** Opening EXTRACTED DATA block **
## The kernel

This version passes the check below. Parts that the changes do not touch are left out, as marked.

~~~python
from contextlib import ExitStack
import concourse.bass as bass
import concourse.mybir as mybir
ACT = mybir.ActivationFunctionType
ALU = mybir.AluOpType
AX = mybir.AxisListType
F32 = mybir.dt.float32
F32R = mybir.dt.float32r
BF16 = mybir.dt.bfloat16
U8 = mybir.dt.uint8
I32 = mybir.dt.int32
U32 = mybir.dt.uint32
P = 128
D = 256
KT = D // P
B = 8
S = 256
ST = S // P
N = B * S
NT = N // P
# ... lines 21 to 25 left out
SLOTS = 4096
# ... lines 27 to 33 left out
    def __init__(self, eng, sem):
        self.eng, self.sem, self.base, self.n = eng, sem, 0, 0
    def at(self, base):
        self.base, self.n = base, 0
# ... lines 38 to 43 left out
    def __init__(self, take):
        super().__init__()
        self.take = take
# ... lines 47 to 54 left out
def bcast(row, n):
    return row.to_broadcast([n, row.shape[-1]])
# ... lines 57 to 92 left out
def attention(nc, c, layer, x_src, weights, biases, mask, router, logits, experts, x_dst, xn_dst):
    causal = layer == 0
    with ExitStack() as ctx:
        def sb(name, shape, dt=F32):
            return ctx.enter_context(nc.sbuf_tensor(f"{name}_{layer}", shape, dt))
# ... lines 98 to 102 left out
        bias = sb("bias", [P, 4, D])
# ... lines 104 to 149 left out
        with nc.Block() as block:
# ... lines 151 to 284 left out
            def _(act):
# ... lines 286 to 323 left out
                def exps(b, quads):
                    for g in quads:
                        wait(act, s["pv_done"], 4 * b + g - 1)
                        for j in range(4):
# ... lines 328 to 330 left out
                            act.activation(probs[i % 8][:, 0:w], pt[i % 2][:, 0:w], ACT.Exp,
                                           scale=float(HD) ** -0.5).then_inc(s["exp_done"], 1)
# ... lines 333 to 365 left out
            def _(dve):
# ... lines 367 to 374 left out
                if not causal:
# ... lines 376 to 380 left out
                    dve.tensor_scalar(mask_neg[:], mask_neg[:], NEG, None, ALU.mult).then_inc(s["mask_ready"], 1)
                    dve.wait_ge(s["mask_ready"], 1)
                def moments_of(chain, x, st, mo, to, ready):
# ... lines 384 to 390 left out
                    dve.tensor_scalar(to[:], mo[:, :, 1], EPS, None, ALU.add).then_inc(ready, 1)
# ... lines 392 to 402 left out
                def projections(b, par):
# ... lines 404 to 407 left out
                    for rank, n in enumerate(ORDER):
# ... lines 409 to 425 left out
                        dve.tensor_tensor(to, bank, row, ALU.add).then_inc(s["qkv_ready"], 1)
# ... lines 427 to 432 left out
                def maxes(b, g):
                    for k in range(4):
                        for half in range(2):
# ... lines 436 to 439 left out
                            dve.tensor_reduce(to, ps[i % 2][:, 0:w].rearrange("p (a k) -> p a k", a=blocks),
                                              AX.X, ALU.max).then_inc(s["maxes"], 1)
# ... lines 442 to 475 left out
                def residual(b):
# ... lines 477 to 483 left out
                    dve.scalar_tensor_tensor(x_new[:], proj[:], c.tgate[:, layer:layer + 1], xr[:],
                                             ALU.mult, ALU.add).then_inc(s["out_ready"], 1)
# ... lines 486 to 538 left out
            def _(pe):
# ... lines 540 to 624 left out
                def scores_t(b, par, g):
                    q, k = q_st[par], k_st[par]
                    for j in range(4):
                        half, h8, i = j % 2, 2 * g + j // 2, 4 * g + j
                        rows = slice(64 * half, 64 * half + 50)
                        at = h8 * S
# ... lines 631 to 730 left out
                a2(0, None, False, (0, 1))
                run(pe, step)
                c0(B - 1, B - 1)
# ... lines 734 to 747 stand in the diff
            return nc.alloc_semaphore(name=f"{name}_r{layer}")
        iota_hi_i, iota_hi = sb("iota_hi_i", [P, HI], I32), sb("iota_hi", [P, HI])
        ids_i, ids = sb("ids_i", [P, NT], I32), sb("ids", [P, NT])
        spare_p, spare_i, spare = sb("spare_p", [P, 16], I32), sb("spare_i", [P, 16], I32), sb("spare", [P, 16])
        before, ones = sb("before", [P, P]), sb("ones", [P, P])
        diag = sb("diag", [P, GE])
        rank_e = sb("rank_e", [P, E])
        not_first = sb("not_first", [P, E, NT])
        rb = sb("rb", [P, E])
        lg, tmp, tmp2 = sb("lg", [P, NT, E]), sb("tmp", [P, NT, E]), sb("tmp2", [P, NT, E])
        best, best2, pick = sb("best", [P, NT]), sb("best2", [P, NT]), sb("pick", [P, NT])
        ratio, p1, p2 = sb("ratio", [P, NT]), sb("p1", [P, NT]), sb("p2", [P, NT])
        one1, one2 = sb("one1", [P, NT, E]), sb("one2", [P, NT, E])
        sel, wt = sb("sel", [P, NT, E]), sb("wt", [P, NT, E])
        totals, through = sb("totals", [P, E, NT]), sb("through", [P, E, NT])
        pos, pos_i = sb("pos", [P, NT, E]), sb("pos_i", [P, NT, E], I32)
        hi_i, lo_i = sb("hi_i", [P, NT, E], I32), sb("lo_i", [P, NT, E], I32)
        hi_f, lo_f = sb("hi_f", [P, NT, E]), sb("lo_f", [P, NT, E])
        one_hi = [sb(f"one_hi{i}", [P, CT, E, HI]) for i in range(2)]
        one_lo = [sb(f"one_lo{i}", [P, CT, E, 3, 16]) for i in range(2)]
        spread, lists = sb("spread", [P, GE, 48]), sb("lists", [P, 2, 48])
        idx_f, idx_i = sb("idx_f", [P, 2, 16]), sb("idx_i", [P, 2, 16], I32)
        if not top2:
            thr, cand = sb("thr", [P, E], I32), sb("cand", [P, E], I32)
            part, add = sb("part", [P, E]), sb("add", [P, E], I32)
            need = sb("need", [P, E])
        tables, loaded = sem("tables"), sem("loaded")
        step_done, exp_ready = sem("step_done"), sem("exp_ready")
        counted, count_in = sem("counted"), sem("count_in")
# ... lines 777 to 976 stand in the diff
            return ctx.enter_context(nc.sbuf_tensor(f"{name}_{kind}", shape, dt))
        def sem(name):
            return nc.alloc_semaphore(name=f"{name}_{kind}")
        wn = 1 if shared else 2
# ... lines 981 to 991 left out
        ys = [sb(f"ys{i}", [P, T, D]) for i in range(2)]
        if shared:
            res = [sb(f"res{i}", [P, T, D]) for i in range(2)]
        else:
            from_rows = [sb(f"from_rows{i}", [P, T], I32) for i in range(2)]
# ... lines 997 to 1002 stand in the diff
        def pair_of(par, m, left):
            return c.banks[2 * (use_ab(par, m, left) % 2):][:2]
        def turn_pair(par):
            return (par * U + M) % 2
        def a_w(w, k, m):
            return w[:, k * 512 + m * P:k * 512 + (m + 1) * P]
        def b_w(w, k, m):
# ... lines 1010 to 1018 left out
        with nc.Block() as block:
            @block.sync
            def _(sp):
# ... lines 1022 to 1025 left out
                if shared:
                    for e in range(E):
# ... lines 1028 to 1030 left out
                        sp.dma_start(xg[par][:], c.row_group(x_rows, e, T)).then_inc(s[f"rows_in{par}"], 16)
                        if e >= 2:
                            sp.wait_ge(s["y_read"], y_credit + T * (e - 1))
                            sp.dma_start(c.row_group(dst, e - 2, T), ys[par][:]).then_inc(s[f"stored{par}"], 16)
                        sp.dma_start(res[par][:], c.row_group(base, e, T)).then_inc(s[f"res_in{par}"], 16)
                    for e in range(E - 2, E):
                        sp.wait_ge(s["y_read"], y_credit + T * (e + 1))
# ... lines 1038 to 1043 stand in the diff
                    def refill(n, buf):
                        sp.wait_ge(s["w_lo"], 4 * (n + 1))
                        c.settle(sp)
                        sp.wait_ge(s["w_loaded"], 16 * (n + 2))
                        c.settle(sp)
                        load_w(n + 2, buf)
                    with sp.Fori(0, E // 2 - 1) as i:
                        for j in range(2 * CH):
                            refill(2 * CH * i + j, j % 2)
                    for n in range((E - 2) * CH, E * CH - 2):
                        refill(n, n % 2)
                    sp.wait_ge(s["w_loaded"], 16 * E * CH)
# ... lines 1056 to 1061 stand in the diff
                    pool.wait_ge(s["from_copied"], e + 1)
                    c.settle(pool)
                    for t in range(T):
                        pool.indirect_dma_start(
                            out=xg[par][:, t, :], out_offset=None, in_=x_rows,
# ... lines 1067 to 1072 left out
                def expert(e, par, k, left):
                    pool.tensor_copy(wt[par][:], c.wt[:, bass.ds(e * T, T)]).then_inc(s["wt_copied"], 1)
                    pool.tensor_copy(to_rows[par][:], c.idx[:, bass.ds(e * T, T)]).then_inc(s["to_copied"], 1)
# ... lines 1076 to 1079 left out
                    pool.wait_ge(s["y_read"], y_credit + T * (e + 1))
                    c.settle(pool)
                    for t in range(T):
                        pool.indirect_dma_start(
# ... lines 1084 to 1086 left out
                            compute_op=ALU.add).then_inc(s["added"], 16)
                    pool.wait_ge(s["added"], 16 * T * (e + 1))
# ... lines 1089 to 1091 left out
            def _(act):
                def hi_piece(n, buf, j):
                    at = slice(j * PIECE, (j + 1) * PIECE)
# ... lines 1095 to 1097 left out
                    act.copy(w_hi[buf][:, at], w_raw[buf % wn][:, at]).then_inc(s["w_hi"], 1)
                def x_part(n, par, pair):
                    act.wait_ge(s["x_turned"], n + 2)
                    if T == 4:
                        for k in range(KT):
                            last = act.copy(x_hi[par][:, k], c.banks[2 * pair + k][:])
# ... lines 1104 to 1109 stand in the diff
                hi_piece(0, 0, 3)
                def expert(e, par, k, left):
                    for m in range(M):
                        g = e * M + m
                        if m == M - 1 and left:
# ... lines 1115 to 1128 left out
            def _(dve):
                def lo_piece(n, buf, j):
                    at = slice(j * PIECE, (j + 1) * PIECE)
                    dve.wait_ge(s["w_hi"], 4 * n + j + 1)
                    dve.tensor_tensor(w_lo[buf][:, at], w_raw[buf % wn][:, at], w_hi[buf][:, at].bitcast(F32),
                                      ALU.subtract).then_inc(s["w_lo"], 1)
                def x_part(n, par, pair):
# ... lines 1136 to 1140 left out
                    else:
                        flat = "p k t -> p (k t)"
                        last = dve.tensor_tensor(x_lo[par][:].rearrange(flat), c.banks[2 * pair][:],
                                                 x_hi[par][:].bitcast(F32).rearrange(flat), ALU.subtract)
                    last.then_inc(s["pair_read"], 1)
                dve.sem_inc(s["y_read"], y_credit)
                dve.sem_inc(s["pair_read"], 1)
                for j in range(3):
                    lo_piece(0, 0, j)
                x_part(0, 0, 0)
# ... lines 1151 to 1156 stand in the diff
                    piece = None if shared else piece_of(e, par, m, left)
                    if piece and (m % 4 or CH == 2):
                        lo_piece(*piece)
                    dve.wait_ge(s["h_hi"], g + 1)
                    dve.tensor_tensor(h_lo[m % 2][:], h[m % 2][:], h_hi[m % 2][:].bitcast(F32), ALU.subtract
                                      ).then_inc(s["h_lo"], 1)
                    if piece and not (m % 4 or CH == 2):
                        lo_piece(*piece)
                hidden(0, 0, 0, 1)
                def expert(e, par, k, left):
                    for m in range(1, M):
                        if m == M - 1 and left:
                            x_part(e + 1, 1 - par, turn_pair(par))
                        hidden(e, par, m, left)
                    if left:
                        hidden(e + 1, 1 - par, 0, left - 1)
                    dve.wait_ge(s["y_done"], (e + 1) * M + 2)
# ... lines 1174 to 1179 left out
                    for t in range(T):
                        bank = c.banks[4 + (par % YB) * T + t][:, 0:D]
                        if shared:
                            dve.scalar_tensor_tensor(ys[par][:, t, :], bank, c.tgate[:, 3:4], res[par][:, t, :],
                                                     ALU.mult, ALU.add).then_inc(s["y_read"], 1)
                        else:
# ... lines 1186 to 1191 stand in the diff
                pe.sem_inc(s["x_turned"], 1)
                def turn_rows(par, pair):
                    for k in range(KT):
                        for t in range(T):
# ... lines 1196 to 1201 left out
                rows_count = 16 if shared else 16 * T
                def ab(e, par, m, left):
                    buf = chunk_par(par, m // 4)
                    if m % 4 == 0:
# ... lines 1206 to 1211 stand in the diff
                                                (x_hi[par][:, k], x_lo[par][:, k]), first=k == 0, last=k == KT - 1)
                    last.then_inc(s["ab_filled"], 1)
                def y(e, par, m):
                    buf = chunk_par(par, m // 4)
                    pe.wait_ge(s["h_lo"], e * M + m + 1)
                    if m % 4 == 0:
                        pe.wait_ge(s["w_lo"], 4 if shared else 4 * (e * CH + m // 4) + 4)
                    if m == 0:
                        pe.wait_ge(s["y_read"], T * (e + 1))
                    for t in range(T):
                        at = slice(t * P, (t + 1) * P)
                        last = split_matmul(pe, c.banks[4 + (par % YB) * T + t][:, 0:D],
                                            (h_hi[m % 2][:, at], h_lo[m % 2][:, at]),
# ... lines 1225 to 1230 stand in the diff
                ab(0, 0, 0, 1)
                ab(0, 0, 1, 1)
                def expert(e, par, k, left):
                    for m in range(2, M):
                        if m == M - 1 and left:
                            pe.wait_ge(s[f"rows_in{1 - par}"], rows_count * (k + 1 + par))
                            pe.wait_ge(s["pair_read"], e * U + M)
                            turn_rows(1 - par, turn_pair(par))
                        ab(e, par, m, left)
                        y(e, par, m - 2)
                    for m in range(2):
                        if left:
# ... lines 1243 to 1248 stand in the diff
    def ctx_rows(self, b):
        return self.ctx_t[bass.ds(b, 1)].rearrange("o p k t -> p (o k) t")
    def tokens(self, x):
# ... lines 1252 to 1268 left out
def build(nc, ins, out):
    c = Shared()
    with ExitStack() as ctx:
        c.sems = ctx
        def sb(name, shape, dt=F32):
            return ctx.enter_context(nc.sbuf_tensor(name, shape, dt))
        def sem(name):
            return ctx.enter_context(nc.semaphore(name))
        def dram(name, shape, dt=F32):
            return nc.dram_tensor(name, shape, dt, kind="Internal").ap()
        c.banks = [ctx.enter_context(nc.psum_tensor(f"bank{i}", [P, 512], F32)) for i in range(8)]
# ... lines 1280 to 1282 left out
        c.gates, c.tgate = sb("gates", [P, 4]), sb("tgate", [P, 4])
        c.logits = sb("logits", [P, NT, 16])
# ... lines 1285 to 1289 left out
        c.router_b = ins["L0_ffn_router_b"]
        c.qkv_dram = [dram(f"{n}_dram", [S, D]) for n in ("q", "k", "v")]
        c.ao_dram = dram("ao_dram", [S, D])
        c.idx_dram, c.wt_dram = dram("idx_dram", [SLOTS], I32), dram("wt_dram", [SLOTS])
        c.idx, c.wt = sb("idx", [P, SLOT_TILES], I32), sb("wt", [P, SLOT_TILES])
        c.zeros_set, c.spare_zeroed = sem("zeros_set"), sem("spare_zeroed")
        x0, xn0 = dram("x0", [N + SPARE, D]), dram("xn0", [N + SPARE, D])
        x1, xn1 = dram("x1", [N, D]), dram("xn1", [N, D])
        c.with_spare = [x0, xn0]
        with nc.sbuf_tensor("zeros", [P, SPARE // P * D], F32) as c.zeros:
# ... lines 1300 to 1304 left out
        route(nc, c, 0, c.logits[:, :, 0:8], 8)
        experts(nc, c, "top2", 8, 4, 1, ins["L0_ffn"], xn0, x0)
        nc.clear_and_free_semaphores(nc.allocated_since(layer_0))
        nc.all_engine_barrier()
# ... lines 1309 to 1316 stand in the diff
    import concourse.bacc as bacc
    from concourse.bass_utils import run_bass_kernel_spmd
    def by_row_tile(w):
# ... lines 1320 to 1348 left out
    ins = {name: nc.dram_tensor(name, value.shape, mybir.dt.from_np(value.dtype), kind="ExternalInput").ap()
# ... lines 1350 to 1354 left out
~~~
** Closing EXTRACTED DATA block **
▶ WHAT TO DO
Provide only the number of lines within the material that contain the string "mult".

▶ FINAL ANSWER
3